● Dataset entries
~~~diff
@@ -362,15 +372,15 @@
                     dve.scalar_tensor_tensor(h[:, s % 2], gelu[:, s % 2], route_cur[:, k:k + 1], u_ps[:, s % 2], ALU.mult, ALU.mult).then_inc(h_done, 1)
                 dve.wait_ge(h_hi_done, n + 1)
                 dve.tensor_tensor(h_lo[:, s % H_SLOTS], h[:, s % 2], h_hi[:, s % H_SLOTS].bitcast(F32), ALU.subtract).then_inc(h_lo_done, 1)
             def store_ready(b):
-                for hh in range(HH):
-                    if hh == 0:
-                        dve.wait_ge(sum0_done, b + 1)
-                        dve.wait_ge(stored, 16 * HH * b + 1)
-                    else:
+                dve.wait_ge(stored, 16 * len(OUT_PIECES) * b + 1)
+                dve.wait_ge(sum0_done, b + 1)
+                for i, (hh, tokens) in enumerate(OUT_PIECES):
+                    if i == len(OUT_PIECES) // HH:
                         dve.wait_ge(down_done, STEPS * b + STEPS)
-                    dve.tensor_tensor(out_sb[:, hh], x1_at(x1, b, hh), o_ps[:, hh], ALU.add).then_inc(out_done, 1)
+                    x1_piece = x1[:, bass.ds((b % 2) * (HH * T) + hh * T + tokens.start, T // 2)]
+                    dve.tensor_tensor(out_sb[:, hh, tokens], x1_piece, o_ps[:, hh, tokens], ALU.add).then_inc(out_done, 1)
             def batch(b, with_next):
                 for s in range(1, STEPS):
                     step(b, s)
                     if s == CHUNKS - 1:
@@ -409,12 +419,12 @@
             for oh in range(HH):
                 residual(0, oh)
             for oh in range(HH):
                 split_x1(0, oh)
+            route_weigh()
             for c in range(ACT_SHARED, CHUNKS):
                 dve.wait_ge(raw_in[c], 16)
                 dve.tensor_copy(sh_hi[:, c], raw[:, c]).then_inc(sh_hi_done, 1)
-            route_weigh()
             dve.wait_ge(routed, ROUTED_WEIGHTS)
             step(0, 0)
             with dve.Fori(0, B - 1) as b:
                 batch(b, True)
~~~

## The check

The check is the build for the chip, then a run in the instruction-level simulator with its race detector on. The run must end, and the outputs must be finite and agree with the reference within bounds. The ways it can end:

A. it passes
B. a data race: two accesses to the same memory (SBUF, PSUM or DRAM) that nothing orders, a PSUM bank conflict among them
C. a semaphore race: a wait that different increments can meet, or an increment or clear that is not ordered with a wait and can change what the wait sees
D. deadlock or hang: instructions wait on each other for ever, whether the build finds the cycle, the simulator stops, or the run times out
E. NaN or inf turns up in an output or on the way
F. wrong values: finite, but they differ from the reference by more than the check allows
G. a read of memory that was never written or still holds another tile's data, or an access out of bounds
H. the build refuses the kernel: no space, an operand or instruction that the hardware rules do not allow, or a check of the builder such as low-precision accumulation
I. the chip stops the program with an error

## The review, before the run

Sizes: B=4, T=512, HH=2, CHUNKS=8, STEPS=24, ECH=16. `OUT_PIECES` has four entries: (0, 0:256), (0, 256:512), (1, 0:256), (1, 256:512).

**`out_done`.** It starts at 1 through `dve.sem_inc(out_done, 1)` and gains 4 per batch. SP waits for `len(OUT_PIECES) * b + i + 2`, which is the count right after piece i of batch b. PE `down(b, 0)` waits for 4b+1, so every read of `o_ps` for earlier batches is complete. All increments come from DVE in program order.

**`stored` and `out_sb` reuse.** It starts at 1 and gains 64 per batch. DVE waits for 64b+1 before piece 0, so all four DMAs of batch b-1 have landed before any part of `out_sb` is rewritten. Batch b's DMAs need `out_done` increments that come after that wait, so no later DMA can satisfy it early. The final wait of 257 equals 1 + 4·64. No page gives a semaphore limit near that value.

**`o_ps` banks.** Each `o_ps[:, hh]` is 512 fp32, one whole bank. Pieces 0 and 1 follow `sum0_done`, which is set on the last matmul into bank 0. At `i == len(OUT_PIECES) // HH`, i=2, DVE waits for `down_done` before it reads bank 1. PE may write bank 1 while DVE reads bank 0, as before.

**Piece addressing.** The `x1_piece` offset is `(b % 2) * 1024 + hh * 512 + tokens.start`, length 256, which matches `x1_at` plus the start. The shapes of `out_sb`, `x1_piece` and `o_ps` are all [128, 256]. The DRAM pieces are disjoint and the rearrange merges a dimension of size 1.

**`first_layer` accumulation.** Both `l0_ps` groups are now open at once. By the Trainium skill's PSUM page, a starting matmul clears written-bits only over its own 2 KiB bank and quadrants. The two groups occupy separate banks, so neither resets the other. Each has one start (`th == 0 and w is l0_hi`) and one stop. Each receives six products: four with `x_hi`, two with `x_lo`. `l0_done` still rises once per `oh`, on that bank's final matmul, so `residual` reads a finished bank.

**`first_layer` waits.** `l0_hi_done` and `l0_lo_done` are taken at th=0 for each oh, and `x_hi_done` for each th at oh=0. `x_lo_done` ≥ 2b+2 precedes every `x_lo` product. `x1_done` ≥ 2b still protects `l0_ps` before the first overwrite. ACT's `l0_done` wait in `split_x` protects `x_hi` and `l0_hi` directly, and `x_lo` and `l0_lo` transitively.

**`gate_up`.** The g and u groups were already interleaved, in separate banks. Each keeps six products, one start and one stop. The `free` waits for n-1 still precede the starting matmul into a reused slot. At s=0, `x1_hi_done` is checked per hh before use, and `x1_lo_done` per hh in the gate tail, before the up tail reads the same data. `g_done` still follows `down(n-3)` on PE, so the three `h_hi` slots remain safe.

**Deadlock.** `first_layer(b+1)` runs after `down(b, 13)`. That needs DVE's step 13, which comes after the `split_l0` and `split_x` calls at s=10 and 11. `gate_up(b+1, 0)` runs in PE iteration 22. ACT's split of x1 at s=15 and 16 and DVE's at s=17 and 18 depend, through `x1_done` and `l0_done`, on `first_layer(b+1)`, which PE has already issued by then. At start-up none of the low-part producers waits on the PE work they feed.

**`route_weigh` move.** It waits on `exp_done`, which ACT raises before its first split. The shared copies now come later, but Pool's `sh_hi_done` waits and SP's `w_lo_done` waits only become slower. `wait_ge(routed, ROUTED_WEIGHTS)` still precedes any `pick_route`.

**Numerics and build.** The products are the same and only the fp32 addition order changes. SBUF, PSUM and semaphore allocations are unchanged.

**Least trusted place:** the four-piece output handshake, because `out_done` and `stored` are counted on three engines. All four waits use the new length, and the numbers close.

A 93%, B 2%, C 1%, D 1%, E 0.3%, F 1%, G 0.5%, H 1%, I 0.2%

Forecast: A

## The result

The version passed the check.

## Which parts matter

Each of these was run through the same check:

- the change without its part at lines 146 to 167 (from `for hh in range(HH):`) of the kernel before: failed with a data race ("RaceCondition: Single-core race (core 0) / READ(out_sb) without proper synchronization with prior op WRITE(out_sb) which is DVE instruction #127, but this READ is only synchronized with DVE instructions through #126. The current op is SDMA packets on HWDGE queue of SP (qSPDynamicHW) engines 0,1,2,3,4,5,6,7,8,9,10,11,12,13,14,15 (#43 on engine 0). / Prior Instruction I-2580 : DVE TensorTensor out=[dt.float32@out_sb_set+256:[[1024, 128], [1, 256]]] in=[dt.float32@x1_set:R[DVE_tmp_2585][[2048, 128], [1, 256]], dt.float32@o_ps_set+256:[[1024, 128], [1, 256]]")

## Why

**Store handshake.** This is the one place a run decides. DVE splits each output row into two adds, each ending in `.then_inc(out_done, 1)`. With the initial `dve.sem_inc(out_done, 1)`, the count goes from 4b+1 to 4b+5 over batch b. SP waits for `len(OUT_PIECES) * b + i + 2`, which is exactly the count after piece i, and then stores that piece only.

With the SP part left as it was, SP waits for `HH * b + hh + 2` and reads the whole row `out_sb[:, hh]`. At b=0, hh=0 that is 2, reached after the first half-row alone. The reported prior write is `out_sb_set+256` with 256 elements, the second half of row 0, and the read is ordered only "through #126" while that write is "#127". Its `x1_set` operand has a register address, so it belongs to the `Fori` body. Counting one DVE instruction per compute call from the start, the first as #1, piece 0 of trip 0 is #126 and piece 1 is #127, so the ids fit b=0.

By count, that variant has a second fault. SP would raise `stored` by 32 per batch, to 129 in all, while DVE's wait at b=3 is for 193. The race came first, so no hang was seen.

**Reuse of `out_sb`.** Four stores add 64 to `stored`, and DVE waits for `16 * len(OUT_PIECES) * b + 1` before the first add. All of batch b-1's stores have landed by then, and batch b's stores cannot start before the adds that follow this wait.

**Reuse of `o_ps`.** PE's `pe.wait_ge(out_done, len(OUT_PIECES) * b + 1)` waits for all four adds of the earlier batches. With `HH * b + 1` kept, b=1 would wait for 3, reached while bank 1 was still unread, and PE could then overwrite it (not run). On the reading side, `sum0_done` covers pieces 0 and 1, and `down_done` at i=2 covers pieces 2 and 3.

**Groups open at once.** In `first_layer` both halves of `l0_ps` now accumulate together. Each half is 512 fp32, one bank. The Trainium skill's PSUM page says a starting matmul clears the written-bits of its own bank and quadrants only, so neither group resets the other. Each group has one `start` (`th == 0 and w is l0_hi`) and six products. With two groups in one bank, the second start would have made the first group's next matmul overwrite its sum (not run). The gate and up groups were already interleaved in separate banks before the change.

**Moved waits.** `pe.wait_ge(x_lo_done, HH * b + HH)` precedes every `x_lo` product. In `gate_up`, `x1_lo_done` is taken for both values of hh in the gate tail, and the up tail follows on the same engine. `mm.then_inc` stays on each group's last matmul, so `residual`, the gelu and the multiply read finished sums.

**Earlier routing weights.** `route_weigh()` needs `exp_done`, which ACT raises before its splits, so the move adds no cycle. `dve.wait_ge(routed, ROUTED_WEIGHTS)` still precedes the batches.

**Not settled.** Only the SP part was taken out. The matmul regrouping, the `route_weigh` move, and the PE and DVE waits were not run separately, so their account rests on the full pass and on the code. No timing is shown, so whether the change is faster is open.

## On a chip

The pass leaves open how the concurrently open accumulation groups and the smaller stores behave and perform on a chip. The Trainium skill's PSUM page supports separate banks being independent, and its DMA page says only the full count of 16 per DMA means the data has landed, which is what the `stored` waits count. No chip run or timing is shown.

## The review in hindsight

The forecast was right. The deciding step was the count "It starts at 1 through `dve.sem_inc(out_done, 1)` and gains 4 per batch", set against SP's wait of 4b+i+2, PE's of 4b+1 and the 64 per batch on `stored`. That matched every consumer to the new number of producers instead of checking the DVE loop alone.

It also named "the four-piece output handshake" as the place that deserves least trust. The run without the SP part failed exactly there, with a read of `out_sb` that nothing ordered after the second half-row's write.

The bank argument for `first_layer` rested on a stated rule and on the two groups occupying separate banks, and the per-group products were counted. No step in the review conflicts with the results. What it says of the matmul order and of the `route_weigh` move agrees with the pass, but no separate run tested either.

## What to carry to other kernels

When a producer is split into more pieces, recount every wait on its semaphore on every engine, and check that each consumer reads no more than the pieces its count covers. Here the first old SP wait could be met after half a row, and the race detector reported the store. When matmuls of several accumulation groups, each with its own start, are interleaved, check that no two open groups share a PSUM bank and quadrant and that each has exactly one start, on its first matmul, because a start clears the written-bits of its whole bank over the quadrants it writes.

● Your objective
If a line above holds the string "stops", copy it out.

● Result for this task
D. deadlock or hang: instructions wait on each other for ever, whether the build finds the cycle, the simulator stops, or the run times out
I. the chip stops the program with an error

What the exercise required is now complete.